- TASK DESCRIPTION -
Using the listing that follows, report how many lines include the word "einsum", and add no other words.

- EXTRACTED DATA -
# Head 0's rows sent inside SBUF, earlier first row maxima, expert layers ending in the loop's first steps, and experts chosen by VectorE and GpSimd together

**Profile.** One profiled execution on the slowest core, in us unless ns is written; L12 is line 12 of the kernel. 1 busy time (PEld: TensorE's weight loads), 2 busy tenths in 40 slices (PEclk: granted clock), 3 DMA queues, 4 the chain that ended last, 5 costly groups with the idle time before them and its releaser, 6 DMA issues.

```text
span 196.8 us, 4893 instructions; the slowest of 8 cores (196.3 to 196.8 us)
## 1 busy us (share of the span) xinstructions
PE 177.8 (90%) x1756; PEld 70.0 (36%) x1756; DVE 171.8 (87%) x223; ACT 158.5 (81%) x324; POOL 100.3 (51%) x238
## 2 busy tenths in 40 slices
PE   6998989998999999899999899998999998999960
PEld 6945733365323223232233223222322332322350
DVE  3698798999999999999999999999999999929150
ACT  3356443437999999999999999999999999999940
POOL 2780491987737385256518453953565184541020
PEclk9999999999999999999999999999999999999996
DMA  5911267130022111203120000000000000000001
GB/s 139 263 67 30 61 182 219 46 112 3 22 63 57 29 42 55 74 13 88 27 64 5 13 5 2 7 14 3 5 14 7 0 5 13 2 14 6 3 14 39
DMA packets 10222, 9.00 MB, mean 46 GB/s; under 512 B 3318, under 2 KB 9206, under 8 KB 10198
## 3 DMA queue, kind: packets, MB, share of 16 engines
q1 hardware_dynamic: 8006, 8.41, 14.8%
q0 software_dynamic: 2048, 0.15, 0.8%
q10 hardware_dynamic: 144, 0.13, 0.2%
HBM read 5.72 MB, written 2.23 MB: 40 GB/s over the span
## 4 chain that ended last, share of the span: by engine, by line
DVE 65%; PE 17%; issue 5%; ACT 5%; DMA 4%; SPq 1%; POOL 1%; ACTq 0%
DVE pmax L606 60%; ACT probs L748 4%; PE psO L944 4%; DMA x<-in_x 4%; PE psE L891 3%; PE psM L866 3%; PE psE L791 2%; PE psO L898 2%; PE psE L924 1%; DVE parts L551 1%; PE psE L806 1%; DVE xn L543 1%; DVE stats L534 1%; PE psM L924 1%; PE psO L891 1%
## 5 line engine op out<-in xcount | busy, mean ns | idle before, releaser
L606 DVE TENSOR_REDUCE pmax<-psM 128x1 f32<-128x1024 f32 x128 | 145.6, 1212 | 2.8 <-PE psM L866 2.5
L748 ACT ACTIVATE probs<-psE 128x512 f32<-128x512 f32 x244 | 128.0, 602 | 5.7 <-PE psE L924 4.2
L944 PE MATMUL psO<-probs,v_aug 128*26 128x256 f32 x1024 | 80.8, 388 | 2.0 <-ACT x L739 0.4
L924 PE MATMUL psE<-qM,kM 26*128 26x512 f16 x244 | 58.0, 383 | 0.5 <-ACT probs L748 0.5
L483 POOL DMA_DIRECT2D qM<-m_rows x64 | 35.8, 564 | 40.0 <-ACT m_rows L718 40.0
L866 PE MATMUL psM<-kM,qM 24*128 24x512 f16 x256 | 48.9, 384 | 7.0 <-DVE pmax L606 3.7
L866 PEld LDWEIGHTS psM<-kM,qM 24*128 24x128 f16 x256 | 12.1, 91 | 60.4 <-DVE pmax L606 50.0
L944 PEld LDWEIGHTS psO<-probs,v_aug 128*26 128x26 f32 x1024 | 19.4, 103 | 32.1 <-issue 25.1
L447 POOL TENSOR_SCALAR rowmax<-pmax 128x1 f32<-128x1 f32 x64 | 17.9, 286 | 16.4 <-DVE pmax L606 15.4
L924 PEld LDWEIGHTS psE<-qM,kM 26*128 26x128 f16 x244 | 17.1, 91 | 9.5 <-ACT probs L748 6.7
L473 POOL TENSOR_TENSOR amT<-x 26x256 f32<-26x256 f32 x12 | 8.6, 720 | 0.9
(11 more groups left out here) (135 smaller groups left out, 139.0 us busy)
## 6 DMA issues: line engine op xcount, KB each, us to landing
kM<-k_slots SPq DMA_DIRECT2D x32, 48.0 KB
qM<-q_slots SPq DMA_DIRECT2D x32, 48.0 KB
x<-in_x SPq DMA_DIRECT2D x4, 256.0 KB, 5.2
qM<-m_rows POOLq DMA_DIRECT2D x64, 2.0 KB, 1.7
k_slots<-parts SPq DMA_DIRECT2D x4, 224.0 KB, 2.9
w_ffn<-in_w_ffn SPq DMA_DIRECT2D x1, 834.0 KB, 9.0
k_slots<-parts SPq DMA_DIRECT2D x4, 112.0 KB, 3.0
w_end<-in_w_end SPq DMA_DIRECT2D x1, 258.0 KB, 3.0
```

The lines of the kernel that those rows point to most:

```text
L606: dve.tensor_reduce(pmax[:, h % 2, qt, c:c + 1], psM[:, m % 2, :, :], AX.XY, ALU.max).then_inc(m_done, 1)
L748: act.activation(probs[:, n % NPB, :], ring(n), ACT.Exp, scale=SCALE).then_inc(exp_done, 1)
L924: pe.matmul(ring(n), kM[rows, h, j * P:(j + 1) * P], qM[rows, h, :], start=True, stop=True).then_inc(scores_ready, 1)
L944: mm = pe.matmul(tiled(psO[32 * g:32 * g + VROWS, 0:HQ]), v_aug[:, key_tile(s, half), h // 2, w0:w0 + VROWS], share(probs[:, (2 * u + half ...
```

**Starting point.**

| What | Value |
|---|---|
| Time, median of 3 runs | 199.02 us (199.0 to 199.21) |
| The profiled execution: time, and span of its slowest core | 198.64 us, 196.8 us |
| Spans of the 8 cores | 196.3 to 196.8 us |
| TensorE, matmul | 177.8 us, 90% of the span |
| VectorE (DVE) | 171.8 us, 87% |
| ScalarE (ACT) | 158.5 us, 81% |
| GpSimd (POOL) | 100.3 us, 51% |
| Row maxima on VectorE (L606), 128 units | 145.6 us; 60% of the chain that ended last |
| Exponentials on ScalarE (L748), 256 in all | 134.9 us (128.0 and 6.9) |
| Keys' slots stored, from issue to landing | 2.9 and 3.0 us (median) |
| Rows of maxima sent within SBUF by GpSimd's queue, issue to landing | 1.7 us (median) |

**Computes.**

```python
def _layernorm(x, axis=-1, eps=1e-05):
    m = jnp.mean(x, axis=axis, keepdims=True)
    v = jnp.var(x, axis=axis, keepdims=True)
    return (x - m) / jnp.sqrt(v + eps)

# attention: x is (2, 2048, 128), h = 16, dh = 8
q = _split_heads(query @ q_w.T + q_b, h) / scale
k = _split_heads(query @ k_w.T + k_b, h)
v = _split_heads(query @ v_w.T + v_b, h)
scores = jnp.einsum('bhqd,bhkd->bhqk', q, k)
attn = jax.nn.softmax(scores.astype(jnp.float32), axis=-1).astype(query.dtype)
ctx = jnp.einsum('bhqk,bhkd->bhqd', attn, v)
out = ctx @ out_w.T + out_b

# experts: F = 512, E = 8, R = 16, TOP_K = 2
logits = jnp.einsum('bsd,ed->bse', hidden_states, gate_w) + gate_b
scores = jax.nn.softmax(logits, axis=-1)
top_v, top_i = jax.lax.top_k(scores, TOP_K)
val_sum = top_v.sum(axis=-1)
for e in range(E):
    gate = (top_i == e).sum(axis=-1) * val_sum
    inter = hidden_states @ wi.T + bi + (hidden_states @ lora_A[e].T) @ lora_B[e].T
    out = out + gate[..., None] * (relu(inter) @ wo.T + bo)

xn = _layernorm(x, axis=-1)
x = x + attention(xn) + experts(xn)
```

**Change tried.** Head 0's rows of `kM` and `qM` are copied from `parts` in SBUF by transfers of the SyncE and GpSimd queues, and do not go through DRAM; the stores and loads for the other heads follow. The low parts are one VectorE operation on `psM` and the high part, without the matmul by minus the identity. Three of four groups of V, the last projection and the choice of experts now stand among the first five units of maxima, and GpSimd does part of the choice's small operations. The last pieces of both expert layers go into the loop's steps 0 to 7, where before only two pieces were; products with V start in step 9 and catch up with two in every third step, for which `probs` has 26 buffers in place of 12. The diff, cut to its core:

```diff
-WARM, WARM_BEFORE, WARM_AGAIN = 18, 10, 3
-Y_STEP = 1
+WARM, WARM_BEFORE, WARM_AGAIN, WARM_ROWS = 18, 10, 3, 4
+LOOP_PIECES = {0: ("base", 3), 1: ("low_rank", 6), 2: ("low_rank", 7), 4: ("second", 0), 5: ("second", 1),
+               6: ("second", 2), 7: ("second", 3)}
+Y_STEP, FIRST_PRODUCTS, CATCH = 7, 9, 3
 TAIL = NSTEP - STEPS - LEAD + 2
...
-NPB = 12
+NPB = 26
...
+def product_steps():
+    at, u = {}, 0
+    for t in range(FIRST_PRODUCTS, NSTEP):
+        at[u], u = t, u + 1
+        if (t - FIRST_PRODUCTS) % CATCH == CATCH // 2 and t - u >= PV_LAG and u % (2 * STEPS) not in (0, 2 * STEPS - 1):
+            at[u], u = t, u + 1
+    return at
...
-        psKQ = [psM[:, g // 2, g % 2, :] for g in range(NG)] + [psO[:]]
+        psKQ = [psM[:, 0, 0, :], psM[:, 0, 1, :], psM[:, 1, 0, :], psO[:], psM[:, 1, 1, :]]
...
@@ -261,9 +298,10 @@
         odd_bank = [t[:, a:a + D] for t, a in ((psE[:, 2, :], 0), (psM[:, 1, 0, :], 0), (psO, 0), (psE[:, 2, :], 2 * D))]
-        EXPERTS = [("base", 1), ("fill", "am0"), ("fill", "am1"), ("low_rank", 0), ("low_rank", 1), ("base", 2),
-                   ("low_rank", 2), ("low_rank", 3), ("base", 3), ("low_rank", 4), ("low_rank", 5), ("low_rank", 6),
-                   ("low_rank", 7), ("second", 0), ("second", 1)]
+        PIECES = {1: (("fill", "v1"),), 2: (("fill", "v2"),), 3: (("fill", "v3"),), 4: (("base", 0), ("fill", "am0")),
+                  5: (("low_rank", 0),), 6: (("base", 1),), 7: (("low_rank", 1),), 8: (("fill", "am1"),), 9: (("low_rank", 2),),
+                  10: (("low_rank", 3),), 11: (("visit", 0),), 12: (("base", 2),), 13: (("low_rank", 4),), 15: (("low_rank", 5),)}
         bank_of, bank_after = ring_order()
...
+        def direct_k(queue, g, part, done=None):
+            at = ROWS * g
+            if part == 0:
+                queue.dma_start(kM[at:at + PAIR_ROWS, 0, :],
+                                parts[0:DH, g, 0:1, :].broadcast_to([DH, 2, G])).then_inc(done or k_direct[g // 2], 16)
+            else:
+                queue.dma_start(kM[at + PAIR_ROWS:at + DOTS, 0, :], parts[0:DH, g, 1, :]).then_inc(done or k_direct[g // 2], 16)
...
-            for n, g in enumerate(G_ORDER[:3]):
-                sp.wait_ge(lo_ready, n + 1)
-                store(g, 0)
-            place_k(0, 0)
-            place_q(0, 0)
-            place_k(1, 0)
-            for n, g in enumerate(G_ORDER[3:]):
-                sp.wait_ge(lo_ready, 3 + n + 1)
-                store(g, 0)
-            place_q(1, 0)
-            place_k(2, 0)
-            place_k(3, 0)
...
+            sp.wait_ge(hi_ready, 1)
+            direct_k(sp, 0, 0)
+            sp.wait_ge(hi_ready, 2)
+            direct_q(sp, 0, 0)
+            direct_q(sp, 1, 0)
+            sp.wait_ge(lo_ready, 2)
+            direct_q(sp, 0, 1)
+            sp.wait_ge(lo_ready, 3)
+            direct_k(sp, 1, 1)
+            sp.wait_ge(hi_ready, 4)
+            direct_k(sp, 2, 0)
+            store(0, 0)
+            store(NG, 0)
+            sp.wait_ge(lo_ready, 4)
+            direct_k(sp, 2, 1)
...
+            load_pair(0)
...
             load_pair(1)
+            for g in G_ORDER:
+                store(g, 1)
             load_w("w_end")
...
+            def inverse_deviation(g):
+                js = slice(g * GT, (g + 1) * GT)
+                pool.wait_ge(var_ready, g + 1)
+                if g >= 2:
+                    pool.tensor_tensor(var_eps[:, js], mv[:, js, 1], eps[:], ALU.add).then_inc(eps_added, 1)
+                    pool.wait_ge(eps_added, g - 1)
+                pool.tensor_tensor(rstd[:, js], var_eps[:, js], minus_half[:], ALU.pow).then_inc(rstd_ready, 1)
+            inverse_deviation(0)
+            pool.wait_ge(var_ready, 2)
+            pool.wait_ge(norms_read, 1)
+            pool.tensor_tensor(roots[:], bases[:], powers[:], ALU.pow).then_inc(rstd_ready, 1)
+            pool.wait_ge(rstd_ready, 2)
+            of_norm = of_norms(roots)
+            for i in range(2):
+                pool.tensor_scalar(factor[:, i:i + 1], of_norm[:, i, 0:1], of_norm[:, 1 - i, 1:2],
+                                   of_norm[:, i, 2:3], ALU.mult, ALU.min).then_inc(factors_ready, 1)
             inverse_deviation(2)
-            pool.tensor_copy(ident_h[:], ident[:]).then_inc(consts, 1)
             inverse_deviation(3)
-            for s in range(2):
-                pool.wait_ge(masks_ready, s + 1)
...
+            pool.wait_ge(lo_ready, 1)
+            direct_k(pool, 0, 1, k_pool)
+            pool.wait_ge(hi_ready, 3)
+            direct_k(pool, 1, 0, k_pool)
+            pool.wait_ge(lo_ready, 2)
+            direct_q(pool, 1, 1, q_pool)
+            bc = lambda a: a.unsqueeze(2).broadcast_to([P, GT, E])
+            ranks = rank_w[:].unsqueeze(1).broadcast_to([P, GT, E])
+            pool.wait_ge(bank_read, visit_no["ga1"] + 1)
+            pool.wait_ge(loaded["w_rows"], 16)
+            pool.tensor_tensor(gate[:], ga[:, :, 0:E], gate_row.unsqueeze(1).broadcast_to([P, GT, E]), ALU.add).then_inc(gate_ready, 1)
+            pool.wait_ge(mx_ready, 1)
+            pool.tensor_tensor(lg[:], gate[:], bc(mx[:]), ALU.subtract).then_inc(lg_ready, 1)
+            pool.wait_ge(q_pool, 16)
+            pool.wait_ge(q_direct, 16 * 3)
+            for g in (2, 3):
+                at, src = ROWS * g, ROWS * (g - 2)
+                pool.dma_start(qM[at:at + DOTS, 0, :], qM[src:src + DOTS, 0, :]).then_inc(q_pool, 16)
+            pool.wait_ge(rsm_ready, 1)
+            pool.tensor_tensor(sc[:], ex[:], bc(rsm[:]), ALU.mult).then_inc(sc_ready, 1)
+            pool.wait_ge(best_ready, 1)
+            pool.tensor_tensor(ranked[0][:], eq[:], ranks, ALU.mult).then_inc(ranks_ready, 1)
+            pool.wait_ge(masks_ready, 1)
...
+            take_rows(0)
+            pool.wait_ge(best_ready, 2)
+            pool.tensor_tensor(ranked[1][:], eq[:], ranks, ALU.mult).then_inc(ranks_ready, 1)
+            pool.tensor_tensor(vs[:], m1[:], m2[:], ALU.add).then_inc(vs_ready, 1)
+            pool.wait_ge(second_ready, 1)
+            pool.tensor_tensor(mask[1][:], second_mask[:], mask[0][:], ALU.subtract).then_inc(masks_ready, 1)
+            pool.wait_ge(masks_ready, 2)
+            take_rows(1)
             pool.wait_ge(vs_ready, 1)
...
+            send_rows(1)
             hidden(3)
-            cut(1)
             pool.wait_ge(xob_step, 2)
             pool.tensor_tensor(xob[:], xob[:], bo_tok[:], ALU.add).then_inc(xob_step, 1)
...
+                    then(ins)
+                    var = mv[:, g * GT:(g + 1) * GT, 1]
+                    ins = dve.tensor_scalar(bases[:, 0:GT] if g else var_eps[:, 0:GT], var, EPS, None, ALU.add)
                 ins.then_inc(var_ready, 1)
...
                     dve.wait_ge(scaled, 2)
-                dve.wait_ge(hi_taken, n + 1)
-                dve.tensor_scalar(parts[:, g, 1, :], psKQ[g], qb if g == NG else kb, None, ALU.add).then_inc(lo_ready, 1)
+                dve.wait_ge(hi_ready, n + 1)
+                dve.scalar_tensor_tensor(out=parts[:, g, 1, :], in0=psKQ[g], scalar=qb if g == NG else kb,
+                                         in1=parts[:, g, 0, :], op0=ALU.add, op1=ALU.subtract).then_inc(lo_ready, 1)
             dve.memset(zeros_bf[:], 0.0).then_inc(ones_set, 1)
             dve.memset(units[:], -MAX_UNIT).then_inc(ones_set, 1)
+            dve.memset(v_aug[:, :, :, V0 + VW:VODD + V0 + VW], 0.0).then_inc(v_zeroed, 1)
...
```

- SOLUTION -
3